Constantine and queen Helena’s role in preserving holy sites (John 19)
Illustration: Church of the Holy Sepulchre
The path of Christian pilgrimage and its appointed sites took distinctive shape during the fourth century A.D. (the early Byzantine period) through the influence and direct involvement of queen Helena and her son Constantine the Great. Flavia Iulia Helena was born in A.D. 248 in Bithynia. She married Constantius Chlorus and gave birth to the future emperor, Constantine the Great, in A.D. 273.

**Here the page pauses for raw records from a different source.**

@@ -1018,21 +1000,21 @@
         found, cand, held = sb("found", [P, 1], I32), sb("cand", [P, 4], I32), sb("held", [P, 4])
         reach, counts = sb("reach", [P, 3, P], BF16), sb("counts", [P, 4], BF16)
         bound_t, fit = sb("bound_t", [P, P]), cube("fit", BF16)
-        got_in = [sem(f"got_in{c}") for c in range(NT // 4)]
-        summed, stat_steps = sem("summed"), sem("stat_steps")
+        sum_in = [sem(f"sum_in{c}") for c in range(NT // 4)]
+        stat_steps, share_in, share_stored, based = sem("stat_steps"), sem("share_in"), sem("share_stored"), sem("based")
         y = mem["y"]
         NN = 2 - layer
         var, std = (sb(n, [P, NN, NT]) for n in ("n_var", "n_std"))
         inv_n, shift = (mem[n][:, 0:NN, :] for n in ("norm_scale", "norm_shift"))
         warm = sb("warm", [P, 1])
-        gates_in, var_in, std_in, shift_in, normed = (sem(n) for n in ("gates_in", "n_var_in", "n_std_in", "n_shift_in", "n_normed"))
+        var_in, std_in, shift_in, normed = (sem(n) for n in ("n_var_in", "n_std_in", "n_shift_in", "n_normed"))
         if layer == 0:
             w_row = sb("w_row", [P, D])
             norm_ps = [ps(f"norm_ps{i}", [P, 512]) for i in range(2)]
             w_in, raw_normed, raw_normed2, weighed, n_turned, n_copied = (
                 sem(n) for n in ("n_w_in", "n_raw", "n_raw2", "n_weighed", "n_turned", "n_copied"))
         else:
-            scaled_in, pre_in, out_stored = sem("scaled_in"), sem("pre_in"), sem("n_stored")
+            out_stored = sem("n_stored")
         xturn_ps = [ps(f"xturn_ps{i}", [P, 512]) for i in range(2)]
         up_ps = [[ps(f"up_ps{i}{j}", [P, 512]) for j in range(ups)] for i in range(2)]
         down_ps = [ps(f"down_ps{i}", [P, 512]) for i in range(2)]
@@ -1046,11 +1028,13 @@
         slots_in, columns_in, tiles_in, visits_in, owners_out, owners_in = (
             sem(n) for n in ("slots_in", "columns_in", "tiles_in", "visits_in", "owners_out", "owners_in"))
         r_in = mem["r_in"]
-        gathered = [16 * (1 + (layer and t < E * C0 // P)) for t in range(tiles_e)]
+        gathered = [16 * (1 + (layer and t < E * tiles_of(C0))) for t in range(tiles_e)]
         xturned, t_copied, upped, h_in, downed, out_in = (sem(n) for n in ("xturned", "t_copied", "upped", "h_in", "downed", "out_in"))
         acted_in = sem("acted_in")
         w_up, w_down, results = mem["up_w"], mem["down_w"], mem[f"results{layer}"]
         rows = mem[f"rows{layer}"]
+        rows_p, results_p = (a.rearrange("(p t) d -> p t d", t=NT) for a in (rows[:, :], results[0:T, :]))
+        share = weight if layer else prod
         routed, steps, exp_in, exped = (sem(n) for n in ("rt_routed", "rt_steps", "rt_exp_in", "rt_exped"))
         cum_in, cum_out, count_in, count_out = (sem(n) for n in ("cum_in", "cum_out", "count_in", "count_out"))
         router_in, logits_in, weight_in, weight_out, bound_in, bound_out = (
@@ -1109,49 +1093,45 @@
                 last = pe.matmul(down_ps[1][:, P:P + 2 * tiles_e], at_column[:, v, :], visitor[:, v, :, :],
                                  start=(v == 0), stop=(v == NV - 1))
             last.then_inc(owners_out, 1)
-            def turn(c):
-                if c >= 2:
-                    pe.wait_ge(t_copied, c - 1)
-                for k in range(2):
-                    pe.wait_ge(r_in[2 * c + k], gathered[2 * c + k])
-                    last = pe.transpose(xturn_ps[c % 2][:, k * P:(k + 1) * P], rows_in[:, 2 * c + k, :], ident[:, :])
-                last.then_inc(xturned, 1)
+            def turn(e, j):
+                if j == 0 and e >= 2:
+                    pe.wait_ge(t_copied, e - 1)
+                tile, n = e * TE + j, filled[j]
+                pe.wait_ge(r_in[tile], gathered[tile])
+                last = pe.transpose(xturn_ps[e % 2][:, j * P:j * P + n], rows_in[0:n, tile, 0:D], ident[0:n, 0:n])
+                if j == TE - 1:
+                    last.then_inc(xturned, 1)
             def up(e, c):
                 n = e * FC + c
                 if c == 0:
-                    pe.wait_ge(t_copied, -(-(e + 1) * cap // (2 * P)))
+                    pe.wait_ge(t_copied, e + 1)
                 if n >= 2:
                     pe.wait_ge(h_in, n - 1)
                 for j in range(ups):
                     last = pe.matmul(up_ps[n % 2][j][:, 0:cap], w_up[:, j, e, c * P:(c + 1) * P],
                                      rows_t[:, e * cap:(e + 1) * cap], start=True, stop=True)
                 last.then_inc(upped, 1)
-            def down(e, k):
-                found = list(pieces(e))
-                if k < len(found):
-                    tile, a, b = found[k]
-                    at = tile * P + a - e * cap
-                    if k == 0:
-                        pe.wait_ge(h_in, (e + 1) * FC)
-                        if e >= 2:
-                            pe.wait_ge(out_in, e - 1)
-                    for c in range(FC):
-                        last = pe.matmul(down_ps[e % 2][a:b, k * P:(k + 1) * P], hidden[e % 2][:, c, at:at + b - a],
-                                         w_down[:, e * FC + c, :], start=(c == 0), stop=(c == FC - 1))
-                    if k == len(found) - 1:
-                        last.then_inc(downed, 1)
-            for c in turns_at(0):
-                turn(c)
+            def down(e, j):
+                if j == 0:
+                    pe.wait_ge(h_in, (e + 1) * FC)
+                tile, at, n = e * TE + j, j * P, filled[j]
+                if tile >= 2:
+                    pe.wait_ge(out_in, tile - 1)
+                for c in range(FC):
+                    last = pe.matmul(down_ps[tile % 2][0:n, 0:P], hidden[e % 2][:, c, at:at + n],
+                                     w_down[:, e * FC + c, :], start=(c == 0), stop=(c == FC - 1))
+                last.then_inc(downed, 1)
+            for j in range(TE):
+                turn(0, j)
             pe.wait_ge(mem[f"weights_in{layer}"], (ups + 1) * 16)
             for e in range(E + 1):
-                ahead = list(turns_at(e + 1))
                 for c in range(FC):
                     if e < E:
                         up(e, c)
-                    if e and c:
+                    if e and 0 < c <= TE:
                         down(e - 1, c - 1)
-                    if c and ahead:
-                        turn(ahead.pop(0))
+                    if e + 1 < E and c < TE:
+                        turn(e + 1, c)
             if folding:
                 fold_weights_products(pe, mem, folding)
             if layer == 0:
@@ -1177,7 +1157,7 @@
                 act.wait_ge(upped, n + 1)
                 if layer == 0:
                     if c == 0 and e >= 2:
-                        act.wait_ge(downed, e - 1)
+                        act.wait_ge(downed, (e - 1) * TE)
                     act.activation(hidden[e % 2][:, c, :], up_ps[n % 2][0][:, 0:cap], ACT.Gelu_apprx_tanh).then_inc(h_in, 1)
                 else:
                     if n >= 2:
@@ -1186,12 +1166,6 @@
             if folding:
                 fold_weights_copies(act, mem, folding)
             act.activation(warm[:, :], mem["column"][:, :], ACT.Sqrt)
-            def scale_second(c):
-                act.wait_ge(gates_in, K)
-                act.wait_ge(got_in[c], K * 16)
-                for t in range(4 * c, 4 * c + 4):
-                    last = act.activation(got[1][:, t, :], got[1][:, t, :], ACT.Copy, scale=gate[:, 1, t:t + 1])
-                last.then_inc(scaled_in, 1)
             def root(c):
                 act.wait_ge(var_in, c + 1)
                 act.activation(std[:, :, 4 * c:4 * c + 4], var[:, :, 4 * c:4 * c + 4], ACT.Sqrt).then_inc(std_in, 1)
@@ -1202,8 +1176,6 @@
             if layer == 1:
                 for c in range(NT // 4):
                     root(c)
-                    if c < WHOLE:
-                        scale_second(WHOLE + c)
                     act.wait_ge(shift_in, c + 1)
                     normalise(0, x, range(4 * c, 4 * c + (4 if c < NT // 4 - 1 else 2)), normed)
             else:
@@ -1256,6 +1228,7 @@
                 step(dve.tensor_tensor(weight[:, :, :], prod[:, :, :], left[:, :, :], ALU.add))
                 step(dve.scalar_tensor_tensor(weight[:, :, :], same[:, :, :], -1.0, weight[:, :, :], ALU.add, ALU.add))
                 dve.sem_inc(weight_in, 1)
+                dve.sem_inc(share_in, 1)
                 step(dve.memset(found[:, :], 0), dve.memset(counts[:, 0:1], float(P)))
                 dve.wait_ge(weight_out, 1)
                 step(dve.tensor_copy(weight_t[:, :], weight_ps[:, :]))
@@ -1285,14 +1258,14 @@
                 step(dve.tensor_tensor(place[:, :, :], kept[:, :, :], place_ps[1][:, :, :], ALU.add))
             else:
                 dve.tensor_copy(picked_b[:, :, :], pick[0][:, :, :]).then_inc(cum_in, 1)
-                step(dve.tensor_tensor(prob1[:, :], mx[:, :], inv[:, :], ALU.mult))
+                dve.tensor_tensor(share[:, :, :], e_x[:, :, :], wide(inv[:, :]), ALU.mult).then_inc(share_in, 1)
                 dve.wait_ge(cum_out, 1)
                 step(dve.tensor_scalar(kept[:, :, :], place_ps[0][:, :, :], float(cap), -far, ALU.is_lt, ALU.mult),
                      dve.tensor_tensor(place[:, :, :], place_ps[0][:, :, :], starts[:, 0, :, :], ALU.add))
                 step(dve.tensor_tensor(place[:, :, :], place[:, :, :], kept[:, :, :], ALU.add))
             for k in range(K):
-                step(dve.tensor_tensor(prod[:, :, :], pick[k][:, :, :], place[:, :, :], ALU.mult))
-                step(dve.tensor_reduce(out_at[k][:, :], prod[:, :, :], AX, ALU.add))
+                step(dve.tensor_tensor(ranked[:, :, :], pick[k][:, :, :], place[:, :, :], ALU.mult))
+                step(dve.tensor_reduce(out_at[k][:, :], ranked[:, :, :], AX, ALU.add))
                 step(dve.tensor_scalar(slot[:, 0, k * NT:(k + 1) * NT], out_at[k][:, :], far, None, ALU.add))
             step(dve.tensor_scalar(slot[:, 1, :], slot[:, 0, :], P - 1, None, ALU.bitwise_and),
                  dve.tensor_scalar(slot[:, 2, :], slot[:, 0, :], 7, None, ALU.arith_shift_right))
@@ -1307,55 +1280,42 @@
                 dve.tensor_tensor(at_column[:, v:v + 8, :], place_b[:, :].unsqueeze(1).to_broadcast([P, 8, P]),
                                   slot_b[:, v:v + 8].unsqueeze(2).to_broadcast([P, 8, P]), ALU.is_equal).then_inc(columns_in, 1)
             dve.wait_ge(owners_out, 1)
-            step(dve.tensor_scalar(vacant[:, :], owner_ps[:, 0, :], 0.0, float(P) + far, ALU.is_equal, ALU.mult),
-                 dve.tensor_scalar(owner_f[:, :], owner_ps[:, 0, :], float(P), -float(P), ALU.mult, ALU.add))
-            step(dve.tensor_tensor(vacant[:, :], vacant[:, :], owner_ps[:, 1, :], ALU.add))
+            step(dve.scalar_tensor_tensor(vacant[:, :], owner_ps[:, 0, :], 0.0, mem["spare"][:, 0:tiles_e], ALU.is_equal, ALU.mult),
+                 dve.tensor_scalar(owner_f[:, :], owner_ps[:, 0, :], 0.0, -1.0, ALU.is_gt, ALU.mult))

After Constantine’s conversion to Christianity, he embarked upon an ambitious building program to adorn sacred sites. His most significant accomplishment was the discovery and excavation of the (probable) site of Jesus’ burial. According to Eusebius, the entire area had been covered with debris and converted into a pagan shrine. Constantine ordered the area to be cleared and purified. He then sponsored the construction of the Church of the Holy Sepulchre in A.D. 326 to mark the place of Jesus’ suffering. Eusebius reported Constantine’s aim as having been the construction of the most beautiful structure in the entire empire (Life of Constantine 3.31).

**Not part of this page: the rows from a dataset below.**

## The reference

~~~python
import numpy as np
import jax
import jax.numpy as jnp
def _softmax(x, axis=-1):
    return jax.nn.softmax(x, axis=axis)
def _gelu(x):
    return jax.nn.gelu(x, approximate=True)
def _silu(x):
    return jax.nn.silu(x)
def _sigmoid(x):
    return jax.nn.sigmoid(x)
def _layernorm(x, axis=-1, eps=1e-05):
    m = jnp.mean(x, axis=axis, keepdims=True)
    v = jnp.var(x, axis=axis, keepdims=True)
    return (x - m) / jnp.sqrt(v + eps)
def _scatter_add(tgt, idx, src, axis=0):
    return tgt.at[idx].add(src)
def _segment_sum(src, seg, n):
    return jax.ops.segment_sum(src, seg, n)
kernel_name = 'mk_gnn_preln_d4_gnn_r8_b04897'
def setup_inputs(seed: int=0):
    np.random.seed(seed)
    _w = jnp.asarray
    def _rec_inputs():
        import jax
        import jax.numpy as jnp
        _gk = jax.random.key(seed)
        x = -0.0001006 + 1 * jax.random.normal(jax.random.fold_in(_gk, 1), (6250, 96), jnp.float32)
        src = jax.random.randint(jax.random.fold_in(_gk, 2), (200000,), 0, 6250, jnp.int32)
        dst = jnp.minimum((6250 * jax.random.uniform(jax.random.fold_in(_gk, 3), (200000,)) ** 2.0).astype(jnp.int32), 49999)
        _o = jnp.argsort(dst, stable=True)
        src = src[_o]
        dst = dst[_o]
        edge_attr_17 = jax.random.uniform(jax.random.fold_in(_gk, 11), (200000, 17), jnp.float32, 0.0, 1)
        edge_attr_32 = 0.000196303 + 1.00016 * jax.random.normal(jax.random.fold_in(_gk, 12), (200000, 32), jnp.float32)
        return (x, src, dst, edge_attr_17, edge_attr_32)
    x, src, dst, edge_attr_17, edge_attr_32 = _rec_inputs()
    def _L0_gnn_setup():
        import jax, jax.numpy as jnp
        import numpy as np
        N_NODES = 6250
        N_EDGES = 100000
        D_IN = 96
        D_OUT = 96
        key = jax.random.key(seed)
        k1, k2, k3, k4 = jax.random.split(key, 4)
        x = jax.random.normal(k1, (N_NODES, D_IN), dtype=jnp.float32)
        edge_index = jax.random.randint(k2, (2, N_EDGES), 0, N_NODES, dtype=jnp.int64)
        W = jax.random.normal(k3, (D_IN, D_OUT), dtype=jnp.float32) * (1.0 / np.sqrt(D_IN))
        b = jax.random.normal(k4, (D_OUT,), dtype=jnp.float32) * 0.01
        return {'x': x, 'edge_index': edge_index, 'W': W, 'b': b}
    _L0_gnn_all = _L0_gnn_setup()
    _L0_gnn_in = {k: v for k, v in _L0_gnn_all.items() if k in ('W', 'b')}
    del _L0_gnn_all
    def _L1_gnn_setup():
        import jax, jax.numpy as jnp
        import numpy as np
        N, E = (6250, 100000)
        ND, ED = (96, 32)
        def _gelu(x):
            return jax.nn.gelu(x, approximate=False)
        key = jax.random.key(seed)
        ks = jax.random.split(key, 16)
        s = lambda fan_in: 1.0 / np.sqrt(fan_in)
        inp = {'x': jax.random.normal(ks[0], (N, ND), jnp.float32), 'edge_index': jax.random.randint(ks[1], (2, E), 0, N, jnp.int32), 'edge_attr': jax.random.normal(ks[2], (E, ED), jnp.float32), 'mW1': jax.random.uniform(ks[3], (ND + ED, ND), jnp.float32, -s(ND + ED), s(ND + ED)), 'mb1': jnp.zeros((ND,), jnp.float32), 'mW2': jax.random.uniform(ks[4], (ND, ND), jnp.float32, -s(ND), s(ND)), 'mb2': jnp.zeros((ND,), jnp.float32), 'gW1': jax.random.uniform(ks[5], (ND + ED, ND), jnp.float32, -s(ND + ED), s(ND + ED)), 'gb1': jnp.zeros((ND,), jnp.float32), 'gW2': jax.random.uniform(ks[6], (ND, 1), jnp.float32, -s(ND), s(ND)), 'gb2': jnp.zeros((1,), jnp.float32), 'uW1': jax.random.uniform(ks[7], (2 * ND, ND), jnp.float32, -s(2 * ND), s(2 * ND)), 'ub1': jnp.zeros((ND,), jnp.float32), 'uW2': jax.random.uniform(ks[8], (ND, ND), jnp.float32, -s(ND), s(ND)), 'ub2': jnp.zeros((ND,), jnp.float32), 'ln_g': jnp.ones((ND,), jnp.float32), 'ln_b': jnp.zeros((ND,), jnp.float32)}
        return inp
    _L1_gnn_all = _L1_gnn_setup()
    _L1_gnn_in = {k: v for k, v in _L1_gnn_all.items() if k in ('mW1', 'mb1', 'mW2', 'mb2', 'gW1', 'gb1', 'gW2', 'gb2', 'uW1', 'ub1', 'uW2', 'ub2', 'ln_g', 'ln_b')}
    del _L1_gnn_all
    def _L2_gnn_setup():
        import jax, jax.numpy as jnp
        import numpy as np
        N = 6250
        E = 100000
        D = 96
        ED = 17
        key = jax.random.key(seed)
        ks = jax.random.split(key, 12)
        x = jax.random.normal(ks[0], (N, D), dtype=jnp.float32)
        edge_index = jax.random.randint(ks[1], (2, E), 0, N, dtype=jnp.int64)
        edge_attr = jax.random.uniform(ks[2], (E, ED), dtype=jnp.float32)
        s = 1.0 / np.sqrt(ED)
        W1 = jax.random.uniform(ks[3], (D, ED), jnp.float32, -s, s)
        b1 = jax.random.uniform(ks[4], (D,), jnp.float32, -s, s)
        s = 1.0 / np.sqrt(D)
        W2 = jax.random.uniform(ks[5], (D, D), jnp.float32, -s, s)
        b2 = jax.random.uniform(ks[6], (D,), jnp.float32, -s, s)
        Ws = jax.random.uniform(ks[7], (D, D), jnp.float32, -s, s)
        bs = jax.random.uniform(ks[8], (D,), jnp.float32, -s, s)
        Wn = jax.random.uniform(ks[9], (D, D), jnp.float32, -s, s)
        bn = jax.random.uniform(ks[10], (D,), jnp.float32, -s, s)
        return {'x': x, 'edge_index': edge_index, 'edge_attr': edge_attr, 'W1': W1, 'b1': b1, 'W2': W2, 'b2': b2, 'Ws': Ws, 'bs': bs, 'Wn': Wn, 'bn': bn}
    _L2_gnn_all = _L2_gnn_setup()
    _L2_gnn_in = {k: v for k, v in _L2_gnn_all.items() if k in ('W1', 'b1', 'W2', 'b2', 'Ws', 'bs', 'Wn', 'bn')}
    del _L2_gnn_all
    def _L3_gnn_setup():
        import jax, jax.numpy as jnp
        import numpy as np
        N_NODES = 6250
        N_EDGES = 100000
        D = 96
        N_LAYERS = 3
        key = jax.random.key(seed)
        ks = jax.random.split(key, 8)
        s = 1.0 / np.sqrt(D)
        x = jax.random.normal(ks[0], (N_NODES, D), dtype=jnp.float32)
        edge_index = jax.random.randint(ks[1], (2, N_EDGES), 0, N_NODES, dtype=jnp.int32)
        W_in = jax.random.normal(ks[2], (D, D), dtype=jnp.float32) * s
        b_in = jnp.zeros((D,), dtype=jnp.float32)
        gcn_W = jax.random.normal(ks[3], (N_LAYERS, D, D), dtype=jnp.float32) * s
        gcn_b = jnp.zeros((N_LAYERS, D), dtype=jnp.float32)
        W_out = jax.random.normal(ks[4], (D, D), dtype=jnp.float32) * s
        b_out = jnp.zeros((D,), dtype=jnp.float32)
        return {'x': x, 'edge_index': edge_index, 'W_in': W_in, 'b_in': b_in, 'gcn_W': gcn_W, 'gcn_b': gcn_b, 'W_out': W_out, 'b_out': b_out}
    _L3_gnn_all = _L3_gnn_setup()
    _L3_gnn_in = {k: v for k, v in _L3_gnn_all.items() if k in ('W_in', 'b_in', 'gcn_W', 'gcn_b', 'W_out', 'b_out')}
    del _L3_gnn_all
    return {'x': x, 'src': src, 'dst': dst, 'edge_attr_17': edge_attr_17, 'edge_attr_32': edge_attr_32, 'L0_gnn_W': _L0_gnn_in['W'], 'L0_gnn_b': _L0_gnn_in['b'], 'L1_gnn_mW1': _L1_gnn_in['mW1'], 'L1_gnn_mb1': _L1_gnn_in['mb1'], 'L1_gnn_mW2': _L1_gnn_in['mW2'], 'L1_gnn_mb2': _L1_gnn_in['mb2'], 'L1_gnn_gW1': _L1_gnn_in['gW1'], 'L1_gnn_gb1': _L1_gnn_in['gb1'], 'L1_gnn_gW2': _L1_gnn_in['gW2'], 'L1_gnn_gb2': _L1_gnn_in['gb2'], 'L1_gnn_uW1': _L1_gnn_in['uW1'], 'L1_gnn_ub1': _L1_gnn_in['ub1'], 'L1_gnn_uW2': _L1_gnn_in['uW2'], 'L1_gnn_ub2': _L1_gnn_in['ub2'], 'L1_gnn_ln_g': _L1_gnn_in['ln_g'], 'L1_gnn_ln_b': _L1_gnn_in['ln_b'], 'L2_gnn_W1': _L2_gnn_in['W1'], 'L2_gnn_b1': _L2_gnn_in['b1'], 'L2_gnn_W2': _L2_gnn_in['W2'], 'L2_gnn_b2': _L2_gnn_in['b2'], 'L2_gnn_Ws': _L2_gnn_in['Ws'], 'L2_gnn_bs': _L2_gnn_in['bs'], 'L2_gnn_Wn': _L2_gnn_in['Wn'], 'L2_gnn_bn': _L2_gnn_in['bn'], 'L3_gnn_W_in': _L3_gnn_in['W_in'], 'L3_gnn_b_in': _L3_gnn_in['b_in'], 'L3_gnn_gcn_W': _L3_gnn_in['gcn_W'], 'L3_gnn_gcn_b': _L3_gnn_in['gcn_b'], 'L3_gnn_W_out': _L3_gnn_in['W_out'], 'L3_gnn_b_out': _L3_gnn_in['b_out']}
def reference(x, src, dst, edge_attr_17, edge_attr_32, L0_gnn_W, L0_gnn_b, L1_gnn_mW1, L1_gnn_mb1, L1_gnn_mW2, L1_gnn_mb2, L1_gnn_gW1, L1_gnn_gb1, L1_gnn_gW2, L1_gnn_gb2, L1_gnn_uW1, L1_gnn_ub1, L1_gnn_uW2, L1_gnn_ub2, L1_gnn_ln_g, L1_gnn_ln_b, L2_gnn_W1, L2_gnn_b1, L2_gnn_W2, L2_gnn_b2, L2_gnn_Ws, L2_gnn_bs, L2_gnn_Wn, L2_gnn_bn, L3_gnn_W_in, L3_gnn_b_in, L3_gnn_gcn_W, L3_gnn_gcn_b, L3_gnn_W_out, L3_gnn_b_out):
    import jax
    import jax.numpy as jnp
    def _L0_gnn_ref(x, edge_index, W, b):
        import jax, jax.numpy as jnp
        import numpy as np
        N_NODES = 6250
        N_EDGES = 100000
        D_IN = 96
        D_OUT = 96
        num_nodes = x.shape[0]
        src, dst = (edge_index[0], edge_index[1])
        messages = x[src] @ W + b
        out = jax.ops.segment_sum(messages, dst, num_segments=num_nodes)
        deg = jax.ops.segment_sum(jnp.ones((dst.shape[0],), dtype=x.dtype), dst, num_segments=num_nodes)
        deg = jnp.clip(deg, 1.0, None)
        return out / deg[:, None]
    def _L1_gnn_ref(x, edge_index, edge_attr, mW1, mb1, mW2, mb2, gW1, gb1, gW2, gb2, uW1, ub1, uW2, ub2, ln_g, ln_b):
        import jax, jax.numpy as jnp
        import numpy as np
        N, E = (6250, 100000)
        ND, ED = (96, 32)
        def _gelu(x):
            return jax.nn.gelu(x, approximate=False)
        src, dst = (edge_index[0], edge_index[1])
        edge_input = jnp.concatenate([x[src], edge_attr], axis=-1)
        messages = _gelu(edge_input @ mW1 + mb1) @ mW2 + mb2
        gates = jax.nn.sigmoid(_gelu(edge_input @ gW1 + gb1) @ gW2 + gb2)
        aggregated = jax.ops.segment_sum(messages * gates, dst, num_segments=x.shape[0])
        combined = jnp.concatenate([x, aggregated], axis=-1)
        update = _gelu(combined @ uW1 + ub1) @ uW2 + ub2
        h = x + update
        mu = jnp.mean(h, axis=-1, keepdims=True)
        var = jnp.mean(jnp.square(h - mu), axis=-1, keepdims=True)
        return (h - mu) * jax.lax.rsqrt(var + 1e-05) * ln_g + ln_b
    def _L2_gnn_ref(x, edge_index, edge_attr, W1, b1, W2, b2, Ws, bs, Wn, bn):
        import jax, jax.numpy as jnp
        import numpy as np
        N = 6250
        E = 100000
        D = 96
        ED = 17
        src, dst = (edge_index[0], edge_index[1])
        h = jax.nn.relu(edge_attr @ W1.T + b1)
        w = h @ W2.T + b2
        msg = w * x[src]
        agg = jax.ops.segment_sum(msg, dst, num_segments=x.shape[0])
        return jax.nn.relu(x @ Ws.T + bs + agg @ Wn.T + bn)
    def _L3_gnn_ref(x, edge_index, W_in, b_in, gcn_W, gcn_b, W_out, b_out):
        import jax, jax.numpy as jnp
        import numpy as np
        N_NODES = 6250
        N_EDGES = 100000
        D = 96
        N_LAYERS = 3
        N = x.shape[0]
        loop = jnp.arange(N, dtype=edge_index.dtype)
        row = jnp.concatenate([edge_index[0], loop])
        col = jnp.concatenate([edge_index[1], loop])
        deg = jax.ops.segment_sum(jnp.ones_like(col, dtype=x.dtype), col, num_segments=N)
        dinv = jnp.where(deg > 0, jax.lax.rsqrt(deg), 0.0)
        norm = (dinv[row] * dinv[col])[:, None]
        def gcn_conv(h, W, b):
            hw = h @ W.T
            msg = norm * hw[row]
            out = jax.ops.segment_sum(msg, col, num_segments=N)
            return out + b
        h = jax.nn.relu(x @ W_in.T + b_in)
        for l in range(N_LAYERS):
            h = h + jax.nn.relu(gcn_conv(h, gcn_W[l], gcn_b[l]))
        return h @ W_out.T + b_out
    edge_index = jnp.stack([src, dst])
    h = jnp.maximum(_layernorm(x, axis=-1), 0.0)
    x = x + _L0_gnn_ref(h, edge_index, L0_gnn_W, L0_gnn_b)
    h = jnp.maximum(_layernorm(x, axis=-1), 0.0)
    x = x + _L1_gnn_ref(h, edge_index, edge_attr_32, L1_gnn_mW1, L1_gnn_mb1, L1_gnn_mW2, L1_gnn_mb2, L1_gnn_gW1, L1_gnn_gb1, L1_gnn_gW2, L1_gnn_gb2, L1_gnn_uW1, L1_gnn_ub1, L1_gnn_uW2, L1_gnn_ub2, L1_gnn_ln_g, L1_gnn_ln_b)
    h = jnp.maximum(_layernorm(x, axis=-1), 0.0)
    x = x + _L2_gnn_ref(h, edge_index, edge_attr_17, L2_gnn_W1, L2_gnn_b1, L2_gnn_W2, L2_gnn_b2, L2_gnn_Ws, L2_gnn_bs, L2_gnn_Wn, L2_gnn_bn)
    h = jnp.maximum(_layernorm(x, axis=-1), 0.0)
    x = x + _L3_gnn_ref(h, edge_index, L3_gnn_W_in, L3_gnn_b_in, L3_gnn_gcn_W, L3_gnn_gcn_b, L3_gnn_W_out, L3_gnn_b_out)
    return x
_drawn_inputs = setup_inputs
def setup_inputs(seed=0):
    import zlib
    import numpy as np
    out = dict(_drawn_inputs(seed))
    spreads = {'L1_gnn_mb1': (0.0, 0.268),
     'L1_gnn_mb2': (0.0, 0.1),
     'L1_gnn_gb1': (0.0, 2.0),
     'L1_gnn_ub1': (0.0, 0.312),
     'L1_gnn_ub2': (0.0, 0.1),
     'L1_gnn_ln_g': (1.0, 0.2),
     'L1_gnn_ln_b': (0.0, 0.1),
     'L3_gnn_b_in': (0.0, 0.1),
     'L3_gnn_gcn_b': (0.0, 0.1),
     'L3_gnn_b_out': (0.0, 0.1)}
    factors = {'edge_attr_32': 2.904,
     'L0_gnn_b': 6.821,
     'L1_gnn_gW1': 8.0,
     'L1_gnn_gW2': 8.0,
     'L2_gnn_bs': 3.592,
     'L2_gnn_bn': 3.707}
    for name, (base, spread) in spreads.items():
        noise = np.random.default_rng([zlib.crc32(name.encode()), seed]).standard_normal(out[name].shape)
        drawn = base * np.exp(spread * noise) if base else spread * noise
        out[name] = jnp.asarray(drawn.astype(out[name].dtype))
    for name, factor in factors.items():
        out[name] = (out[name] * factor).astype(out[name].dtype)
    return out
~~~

During this same year Helena travelled to the eastern provinces and spent an appreciable amount of time touring the Holy Land. Under imperial sponsorship she dedicated two important churches: the Church of Nativity in Bethleham, to mark the cave where Christ Was thought to have been born, and the church of Ascension on the Mount of Olives to indicate the place of His ascension (Life of Constantine 4.42). Whether these sites are indeed the places where Jesus was born and buried are open to debate. Later legendary accounts also attribute Helena the discovery of the actual cross upon which Jesus was crucified and the titulus, the plaque announcing the charge against him: “JESUS OF NAZARTH, THE KING OF THE JEWS” (John 19:19).